Si no había atisbo de humor era porque básicamente Sensación de vivir, como Melrose Place, era un culebrón, un drama, eso sí, a la norteamericana. Con cierto glamur y una distinción que le permitió después evolucionar y dar pie a todo tipo de híbridos que reinan hoy en las parrillas de las plataformas, y que, en aquella época, se produjeron en cantidades industriales. Pensemos en Dawson crece, en The O.C., o incluso en el más contemporáneo Gossip Girl. En todos ellos, si algo podía ir mal, ese algo iba francamente mal.
No era habitual, como ocurrió con la lamentablemente recién fallecida Shannen Doherty, la más ambiciosa de todo el entonces famosísimo y millonario elenco, que los actores de la serie dieran el salto al cine, y mucho menos, como lo hizo ella, al cine de autor —tiene un papel clave en Mallrats, de Kevin Smith—, pese a que la época empezaba a generar sus propios mitos, y cualquiera de ellos podría haber dado el salto. Y, dicho esto, ¿qué me dicen de la edad de aquellos supuestos chavales? Se suponía que tenían 16 y 17 años, pero lo cierto es que tenían al menos una década más. La misma Gabrielle Carteris (Andrea) tenía 29 años, Luke Perry (Dylan) tenía 24, aunque es cierto que los hermanos Walsh tenían 21 (Jason Priestley) y 19 (Doherty).
Esa edad adulta en aparentes adolescentes permitía ordenar una etapa nada ordenada, y dar una deseable estabilidad adulta a la adolescencia, convirtiéndola en un espejismo en el que nada dolía demasiado, o cuando lo hacía, era civilizadamente soportable. El acercamiento al lujo, del que disfrutaban la mayor parte de los personajes, era también francamente distinto al que se da hoy en día —pensemos en los ricos de Succession y en los ricos de Sensación de vivir, ¿por qué aquellos eran tan buenos?—, lo que incita a un visionado contemporáneo que permita analizar de qué forma la figura del adinerado, y su crueldad, ha ido creciendo y retorciéndose con el tiempo. ¿O ha sido también la idea del mundo?

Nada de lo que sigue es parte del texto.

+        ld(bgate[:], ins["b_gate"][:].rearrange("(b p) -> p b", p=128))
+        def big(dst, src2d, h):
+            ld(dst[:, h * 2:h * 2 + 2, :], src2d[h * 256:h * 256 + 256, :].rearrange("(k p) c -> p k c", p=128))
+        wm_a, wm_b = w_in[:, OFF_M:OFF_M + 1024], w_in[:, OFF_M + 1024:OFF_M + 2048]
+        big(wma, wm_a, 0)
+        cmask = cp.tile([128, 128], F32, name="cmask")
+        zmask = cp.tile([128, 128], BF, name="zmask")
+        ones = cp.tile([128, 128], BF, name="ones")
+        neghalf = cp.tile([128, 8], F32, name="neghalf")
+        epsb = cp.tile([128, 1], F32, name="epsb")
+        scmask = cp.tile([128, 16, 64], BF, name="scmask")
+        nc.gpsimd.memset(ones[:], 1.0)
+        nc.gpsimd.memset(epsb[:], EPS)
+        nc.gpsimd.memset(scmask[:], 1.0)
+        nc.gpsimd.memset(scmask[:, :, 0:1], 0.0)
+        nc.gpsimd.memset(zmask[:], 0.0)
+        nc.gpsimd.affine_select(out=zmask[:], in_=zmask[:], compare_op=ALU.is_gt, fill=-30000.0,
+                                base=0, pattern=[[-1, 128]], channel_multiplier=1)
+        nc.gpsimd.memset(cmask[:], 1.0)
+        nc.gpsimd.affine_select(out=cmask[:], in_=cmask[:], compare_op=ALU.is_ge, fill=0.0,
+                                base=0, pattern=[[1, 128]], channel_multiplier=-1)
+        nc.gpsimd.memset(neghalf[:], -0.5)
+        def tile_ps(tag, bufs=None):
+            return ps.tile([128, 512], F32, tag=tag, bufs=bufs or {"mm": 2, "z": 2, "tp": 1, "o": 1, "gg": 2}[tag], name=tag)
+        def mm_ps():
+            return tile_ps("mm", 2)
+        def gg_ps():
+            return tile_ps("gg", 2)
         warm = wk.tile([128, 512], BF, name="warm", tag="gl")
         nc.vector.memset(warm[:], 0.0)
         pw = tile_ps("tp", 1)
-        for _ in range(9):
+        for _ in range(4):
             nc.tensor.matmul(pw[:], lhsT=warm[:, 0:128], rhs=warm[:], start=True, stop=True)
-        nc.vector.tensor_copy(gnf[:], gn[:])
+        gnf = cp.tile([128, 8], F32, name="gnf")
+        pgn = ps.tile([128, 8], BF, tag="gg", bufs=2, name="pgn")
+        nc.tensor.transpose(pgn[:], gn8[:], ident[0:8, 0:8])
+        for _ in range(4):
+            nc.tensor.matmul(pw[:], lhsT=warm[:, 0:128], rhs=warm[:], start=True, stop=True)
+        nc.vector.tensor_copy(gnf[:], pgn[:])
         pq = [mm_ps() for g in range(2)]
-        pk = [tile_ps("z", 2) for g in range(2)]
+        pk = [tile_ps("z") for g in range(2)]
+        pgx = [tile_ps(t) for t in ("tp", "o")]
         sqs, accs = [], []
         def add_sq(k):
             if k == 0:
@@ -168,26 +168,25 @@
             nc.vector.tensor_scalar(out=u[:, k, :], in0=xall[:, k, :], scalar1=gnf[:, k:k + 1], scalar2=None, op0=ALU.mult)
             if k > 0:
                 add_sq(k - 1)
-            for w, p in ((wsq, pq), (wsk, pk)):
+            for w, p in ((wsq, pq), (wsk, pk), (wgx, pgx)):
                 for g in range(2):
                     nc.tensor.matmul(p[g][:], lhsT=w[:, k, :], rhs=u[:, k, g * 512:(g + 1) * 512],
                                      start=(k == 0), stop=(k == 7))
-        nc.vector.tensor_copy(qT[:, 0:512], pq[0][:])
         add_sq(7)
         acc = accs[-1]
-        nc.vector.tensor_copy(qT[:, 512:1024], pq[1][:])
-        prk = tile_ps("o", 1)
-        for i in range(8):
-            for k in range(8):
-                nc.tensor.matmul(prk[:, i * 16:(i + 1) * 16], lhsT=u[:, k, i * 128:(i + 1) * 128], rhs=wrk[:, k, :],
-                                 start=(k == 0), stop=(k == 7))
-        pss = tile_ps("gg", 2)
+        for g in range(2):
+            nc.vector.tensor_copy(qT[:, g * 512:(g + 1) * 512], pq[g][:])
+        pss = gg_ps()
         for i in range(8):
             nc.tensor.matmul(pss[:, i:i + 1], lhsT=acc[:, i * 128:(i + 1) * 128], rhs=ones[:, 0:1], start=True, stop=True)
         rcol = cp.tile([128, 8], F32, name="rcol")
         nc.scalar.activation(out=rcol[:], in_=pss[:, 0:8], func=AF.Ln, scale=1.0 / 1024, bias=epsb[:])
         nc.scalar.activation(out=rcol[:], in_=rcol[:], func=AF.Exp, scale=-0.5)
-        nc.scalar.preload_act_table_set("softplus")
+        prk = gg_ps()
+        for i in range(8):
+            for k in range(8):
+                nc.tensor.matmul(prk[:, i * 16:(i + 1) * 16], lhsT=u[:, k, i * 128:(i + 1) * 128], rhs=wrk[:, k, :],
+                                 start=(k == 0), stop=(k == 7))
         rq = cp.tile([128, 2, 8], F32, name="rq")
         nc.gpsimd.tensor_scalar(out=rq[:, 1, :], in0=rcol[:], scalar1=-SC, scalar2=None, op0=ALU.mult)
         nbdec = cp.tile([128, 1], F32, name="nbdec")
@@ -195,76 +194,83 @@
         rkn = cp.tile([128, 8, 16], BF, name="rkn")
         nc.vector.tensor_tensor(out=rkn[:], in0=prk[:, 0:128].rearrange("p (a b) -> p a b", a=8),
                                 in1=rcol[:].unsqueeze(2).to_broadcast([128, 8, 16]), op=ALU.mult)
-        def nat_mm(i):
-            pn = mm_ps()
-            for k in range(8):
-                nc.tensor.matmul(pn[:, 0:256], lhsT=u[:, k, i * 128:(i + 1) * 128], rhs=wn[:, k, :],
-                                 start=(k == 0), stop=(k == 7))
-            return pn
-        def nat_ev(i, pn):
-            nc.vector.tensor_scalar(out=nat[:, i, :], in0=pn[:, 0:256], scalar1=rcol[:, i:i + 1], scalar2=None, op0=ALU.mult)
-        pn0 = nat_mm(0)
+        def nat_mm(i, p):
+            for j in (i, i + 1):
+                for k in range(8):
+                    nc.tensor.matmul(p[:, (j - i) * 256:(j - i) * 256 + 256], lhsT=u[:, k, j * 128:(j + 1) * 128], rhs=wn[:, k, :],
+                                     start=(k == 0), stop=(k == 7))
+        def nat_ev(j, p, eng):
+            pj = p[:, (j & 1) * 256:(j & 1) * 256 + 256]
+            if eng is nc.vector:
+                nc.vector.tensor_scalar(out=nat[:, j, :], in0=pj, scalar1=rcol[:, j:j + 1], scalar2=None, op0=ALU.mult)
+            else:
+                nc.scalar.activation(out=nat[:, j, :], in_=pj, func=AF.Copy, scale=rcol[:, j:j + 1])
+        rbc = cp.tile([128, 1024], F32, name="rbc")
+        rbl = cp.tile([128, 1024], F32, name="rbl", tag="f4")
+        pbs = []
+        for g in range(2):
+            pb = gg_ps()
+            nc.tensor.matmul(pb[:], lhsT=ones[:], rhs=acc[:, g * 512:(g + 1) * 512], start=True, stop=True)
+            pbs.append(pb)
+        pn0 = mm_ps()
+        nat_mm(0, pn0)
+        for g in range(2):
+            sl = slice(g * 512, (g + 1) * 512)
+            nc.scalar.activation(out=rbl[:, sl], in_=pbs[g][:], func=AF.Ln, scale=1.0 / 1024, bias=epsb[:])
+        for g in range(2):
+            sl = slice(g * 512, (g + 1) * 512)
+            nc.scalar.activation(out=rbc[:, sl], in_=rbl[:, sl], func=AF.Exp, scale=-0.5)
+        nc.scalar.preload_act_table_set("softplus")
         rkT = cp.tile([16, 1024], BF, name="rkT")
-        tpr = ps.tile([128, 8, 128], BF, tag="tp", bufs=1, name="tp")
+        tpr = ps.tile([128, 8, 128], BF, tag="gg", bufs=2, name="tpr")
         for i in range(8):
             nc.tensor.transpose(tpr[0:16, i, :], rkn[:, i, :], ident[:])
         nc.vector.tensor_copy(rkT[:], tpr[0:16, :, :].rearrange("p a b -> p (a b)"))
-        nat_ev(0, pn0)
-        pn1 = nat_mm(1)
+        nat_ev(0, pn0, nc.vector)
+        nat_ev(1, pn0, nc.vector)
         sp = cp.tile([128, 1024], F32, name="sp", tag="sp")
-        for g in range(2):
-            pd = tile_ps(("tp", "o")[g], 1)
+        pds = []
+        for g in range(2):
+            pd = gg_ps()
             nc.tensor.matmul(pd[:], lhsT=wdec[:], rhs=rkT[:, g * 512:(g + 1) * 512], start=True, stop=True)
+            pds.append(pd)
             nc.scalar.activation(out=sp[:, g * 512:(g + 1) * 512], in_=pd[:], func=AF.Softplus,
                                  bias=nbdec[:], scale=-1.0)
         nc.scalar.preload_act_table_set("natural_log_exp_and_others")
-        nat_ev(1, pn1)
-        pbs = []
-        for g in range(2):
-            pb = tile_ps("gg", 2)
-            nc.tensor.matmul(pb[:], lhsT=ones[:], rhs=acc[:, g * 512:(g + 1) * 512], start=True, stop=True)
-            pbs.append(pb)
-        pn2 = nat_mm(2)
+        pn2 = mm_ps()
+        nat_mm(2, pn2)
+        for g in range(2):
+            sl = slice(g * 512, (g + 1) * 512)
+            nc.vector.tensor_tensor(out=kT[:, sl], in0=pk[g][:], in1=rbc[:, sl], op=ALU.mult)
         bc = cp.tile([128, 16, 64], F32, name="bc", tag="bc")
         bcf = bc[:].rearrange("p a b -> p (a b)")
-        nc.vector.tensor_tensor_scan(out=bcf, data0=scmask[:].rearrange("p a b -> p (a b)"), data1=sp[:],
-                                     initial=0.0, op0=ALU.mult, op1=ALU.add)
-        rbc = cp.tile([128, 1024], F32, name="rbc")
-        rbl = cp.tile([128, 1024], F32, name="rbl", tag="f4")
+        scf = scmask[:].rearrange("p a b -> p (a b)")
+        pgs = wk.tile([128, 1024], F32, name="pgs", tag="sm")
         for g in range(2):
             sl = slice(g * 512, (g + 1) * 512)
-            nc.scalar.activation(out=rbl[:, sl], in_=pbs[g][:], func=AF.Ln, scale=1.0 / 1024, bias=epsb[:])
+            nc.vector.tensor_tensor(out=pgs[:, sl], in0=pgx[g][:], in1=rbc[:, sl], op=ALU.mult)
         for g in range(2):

Porque el mundo en el que se ambientó Sensación de vivir era aún un mundo que utilizaba la ficción para encantar cualquier tipo de realidad, convirtiéndola en algo casi familiar, un algo para todos los públicos, especialmente los soñadores, ignorando o apenas esbozando los problemas reales de una sociedad que siempre ha pretendido verse como algo envidiablemente adecuado, correcto, inofensivo, hasta cierto punto perfecto, y tal vez lo haya sido en la cabeza de los creadores del cine familiar de los ochenta, antecesor y modelo de series como esta, y de las que trataron de seguir en la misma línea hasta los 2000, pero que no podía serlo, de ninguna de las maneras. Y sin embargo, que exista dice mucho de la forma en que pretendíamos ver, y habitar, el mundo.